No mesmo sentido, a coordenadora do Programa de Pequenos Projetos FLD, Julia Witt, destacou que a proposta metodológica desenvolvida no projeto foi inovadora. Isso porque, ao mesmo tempo em que eram realizados as formações e o trabalho de base, pequenos projetos eram desenvolvidos por meio dos editais lançados.
“A gente acredita que essa metodologia em que os próprios grupos são protagonistas, têm autonomia para planejar, para fazer a gestão, para executar seus próprios projetos, é fundamental para fortalecer as organizações que estão nos territórios e que sabem melhor do que ninguém o que é preciso, quais são as principais necessidades para conseguir alcançar as transformações importantes nos lugares em que elas vivem.”
Empoderamento feminino
A agricultora familiar Mariane de Oliveira Rodrigues, do Clube de Mães Paz Divina da Comunidade Sol Nascente, em Alta Floresta (MT), tinha preconceito com assuntos relacionados à justiça de gênero. Depois do projeto, ela entendeu a importância de se abordar o assunto dentro da sua organização para chamar mais mulheres para os espaços de discussão.
“Algumas coisas eu tinha preconceito por não conhecer mesmo. No projeto, eu pude ter uma perspectiva mais a fundo e tive uma visão muito melhor das coisas que acontecem nos nossos territórios, então isso mudou muito a minha forma de ver o mundo, de ter mais empatia com algumas mulheres para saber ouvir”.

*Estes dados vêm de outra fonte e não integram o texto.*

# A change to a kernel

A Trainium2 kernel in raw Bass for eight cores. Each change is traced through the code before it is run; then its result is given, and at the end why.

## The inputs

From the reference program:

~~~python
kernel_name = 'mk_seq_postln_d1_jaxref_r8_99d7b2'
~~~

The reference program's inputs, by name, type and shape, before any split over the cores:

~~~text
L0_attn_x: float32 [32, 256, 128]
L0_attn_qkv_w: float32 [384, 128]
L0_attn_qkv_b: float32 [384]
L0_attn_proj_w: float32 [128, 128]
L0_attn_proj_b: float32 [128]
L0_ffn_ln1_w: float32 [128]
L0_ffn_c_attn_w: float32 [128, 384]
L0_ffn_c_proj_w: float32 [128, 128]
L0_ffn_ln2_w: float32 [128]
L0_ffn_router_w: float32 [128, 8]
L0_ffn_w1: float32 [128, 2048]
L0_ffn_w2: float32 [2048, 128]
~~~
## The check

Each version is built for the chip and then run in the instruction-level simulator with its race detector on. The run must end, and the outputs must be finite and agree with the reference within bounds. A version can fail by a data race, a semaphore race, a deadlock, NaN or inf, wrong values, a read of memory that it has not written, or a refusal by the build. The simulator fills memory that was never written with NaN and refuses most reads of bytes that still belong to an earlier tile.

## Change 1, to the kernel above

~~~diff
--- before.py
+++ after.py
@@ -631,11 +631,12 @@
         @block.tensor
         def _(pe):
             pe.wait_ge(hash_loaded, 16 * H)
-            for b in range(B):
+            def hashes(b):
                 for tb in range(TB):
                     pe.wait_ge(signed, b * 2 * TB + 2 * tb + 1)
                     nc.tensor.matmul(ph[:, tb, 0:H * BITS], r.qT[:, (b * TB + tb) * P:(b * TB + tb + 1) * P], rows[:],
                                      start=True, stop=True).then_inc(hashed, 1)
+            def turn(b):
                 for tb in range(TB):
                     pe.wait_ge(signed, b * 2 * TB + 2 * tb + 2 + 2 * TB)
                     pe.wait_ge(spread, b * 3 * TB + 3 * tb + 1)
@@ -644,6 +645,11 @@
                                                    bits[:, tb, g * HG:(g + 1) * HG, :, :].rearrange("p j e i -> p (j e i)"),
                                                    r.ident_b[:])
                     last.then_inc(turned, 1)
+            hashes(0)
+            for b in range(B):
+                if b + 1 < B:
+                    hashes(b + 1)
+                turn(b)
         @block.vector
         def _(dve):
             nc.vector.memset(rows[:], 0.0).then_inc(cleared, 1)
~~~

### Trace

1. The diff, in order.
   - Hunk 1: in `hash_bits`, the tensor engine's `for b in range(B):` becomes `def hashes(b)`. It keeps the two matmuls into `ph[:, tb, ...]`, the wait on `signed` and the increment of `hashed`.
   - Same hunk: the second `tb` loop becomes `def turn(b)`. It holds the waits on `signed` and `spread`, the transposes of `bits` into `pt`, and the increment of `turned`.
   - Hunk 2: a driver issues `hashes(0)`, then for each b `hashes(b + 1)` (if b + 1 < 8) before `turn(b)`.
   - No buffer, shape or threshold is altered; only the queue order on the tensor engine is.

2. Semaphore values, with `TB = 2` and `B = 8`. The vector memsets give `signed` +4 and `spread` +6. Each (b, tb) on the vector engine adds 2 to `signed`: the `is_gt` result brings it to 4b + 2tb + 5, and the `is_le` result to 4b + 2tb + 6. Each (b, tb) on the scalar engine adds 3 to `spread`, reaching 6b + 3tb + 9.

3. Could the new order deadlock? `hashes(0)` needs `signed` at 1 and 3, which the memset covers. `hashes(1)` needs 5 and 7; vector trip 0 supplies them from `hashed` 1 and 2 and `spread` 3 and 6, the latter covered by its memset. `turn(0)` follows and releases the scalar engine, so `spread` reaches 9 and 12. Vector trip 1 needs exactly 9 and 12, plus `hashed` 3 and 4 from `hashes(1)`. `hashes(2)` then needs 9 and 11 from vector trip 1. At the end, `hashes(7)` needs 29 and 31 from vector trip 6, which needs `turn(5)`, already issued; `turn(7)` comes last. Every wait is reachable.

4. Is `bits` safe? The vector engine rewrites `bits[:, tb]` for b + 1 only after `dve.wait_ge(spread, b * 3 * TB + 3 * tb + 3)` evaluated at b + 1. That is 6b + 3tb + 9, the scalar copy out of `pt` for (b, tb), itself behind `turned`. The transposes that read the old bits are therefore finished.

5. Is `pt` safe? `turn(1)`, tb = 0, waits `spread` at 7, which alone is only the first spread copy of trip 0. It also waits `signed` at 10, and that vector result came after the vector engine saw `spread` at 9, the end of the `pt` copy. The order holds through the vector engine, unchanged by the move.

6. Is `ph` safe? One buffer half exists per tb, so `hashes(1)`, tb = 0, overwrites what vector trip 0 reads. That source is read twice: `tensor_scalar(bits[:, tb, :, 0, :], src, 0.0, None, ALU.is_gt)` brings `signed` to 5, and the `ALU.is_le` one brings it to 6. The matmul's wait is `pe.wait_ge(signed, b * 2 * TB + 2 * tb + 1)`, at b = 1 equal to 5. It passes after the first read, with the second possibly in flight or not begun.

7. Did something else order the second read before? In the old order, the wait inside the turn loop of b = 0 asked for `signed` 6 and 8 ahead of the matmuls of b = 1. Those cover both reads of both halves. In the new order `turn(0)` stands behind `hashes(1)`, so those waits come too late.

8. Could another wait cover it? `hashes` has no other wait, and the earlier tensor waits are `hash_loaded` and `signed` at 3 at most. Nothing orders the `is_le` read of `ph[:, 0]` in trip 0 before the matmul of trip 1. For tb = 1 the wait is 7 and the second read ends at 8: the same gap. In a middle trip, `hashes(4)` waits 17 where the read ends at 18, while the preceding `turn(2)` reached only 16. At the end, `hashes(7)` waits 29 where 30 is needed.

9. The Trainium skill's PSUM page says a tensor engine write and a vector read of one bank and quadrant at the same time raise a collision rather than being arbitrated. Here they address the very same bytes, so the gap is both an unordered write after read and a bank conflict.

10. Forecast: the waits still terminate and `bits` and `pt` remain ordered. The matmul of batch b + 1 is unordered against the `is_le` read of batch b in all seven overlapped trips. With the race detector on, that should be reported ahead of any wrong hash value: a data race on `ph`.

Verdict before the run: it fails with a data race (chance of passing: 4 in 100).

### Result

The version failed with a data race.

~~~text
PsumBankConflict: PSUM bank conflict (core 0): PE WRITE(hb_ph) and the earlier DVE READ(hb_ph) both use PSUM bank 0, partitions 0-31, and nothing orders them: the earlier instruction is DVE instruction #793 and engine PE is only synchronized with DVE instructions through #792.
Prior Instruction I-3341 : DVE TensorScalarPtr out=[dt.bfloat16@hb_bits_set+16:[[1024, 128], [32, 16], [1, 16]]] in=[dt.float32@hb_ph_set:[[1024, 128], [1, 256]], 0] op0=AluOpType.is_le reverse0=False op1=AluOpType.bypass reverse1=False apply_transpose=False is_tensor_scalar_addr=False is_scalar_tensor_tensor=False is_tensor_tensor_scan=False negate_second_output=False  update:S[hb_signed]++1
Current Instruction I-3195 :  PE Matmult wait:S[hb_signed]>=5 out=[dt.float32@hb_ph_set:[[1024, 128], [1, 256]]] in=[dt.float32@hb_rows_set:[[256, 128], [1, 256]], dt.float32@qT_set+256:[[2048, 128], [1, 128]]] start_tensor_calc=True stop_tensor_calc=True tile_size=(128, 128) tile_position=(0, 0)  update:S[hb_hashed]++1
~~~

Para Claudine Dias de Oliveira, da Associação Amuliberdade, de Colniza (MT), o ponto mais importante do processo de formação foi a viabilidade econômica, em que ela aprendeu a ter um melhor controle dos gastos e aquisições realizados pela organização.
“Na minha vida eu trabalho com vendas e dentro do grupo da associação também. Esse conhecimento foi muito favorável pra mim. A gente antes só fazia as coisas sem planejar, não sabia o que era preço, o que era custo. A gente não sabia nem fazer uma pesquisa. O AVA fez realmente toda a diferença tanto na minha vida quanto na nossa comunidade”.